An officer’s uniform from the 2280s always commands respect. When I complimented him on his choice of costume he said, “Who wouldn’t want to be part of the executive community that is making the decisions of a starship?”
“I like Star Trek: The Next Generation because of Geordi LaForge. The visor is cool!”
“I’m freaking out! LeVar Burton just tweeted a picture of me.”
I used to wear a communicator badge, but then thought, You can’t just pin it on, you have to ink it on.
“I’ve watched all of the original series, Next Generation, and Voyager. My favorite is Next Gen because I love Data. I’ve always been socially awkward with people so I connect to his character. I like how Data can overcome challenges in a way that is human, even if he isn’t, and that he has friends that he felt he needed to protect.”
Data, sentient android and second officer of the USS Enterprise NCC-1701-D, played by actor Brent Spiner.
The rules for photographing and talking to celebrities at the convention are very strict, but I wanted to see what Brent Spiner was up to because I interviewed him earlier this year. As I approached his table I asked, “Hey can I talk to you or do I have to pay $40?” He laughed and welcomed my friend and me to the table. Before we knew it, he was joking around with us and our banter sped into a battle of wits that couldn’t be stopped. At one point, the three of us were laughing so loudly, I could sense the rest of the cast thinking, “Who are these chicks talking to Brent?” It was a little surreal. We moved aside so he could sign an autograph.

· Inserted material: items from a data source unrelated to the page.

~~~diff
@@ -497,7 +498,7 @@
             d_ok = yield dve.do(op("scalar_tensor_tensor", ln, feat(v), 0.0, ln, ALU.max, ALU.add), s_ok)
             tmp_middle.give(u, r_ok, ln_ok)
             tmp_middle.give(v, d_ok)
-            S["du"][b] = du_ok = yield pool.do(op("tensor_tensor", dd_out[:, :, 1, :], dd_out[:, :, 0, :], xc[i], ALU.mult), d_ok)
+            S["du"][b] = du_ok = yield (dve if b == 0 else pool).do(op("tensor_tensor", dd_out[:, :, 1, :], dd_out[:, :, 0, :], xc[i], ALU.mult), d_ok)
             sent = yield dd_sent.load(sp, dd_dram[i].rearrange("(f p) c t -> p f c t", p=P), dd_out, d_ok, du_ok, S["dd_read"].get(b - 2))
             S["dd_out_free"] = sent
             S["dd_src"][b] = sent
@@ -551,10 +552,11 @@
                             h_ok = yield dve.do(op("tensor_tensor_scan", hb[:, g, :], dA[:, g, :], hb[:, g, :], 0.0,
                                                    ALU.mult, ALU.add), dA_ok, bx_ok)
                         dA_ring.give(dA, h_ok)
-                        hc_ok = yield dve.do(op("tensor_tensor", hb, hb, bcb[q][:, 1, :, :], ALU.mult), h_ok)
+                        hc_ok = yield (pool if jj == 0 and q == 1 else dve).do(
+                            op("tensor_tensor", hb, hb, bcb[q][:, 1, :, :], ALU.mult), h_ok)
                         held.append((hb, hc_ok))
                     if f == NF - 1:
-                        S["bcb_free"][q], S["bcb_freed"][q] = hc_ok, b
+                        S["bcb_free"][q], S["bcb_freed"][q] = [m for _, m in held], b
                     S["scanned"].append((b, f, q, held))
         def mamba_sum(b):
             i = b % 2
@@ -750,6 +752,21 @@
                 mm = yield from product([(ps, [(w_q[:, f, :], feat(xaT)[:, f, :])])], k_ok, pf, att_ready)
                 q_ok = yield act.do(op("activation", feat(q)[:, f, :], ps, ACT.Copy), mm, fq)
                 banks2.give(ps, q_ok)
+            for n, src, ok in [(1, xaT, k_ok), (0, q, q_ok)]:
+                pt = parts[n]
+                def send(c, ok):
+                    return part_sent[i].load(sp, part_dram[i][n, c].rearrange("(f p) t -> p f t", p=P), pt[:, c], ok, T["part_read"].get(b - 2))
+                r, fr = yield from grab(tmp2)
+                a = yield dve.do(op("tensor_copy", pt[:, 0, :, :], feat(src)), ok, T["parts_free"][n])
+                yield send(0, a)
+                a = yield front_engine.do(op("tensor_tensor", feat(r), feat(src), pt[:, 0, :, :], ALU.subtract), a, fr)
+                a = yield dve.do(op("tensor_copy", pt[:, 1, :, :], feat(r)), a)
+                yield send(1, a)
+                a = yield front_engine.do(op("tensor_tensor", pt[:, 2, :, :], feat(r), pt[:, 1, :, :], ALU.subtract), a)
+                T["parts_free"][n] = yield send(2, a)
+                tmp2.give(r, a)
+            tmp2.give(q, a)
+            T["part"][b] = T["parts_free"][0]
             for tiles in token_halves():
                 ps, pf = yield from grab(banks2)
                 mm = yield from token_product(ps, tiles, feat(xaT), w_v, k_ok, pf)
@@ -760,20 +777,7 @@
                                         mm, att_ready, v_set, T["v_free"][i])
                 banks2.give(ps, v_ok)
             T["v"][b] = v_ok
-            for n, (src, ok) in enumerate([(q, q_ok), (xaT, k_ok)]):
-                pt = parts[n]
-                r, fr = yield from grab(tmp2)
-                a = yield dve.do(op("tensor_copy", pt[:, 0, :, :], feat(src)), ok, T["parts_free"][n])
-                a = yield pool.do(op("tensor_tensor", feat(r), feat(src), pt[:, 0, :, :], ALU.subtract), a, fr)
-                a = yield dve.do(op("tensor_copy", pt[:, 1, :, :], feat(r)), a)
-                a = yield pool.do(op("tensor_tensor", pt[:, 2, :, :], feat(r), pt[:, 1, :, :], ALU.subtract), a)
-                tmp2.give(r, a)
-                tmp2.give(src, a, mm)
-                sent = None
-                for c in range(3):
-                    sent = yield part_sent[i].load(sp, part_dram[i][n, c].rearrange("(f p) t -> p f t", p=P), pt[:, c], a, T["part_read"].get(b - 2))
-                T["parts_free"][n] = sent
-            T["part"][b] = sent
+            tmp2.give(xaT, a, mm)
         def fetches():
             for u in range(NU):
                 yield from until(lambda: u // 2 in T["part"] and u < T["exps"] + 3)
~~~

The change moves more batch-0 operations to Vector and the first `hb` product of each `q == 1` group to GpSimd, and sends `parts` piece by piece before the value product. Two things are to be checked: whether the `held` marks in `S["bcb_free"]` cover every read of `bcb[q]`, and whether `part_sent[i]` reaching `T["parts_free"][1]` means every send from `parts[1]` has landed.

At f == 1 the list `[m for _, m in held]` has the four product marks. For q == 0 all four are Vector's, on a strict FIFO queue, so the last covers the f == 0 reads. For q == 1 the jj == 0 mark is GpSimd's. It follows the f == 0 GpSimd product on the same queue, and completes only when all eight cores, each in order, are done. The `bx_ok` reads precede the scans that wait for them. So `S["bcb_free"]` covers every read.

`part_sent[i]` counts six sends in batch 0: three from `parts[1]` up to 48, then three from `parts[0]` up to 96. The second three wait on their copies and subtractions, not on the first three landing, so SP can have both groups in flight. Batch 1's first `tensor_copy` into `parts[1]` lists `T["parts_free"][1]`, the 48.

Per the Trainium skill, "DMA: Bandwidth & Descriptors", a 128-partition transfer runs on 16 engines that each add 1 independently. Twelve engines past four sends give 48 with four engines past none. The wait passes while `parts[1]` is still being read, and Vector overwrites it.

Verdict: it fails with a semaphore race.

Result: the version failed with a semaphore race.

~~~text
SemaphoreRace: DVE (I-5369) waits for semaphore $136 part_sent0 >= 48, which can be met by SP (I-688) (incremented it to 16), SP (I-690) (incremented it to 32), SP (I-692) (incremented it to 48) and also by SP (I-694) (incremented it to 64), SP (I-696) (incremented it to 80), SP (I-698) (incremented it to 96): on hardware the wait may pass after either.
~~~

I pitched him an idea for a movie. I explained that while he wouldn’t be cast as an android, there were androids in the movie. He quickly turned the movie down because he couldn’t stand the concept and confessed, “I hate your dreams.” We laughed hysterically. Brent Spiner has a wild personality. I didn’t dare tell him I was going to join the costume contest later that night dressed as Lal after seeing how much he hates androids. “OK then,” I asked, “who would you recommend to play your part if you won’t be in our movie?” He said, “John de Lancie.”

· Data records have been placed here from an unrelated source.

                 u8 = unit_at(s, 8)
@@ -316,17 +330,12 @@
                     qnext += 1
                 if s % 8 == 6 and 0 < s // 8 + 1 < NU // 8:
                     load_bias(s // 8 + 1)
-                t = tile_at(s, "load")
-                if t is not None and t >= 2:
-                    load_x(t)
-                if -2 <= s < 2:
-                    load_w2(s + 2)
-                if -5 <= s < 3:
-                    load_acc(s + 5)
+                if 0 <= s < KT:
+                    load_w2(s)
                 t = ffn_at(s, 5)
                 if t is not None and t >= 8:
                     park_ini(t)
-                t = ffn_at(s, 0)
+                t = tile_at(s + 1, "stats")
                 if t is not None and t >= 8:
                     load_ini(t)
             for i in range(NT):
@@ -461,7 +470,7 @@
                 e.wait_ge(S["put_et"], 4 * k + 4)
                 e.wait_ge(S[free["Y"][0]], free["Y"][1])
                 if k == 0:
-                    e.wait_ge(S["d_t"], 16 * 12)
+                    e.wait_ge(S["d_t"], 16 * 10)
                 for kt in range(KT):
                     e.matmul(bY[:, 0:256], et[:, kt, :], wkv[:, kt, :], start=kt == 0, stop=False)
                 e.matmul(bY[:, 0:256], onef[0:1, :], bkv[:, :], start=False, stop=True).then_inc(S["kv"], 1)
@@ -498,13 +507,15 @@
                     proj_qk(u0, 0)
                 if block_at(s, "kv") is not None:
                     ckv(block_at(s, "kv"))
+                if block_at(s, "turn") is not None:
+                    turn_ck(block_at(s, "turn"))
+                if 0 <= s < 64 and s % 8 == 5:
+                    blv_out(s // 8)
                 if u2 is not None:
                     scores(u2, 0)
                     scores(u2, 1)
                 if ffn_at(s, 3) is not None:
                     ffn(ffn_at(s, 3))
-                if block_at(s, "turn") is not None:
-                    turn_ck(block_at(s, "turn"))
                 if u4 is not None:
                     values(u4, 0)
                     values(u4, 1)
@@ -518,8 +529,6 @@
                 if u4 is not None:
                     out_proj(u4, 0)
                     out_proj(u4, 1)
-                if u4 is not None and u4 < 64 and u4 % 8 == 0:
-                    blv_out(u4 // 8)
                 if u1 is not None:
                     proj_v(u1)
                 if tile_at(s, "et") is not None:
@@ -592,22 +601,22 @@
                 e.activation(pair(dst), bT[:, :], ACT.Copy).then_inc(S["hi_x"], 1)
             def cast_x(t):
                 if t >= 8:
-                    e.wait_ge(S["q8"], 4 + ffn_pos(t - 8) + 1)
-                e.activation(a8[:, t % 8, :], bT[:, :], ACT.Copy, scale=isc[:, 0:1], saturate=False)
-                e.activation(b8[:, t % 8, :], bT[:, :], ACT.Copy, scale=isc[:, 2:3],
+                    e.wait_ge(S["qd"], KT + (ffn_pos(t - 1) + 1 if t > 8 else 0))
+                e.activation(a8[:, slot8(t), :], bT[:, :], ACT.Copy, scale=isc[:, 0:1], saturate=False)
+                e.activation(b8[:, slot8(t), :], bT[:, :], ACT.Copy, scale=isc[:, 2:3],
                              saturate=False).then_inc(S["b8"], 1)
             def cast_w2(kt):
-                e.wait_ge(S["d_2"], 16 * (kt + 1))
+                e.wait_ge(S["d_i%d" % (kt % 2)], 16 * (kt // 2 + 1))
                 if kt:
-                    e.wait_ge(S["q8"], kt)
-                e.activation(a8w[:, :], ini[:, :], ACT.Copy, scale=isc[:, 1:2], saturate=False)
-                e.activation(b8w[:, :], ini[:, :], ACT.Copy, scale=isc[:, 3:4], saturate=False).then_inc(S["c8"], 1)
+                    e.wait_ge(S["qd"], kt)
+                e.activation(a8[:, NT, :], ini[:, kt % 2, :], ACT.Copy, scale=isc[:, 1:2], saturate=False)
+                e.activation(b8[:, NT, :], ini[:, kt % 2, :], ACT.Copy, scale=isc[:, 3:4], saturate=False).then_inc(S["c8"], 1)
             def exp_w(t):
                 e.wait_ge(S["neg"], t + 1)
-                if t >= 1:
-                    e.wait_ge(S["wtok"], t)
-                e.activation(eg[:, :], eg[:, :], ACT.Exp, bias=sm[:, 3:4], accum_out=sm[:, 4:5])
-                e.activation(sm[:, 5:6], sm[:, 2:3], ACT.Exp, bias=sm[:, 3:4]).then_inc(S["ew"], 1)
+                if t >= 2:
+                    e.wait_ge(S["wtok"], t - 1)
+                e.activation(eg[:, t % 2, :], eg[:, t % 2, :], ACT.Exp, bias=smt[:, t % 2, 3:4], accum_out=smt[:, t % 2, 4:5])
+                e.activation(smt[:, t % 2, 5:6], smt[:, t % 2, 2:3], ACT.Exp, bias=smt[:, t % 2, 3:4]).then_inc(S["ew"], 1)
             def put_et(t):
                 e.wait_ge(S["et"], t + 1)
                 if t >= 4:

Q, the omnipotent power, portrayed by the actor John de Lancie.
Before heading up to the room to get ready for the costume contest, I went around and bought some things I really needed. A Bajoran earring, a Q lapel pin for inspiration, and a book on holistic cat care written by Celeste Yarnall—one of the knockout babes in the original series. After a short discussion on cat care, she invited me and my friends to her private party later that evening in one of the suites. Nichelle Nichols, the legendary Uhura, was flying in just for it. The night was looking promising.
It didn’t take long to get into costume. A friend added a few safety pins here and there and we were in the ballroom in no time. As I walked onto the floor, I heard people whisper, “Lal! Lal!” which made up for all those Halloweens when I was something obscure, leaving me to stand in a corner unrecognized all night. There was a vast array of costumes in the contest, all of them incredible. The man who stood next to me had made his captain’s jacket from scratch with fabric of the finest quality and every stitch done to perfection. I didn’t dare tell him my costume was just a bridesmaid’s dress that I was wearing backwards. To avoid revealing this, when I took the stage and the host asked me who made my costume I replied, in character, “father made it.” The crowd roared with laughter. After a show of applause for each contestant, the man in the captain’s uniform next to me began to get frustrated. “I guess quality doesn’t matter,” he grumbled. Before I could think of anything to say that might keep him in good spirits, the host announced that I had won this year’s Best TNG Costume. A $200 prize! Best of Show went to a huge paper-mache head of Balok from the original series.
I was so excited to run into Balok at Celeste Yarnall’s party. When she took off her paper-mache head to introduce herself to me she chirped, “Girl power!”
I said, “Tonight, you and I are winners!”
Things got epic long before the legendary Nichelle Nichols showed up. She gravitated towards us. Girl Power!
Looks like I made a wrong turn at the starbase!
It was hard to say goodbye to all my new friends the next day, but I look forward to seeing them next year in Las Vegas—dressed as Lal, of course. On the way home, I made a wrong turn at the starbase. Better recalibrate the maps in my neurosystem.
To all my new friends, until we meet again, live long and prosper. This android feels the love.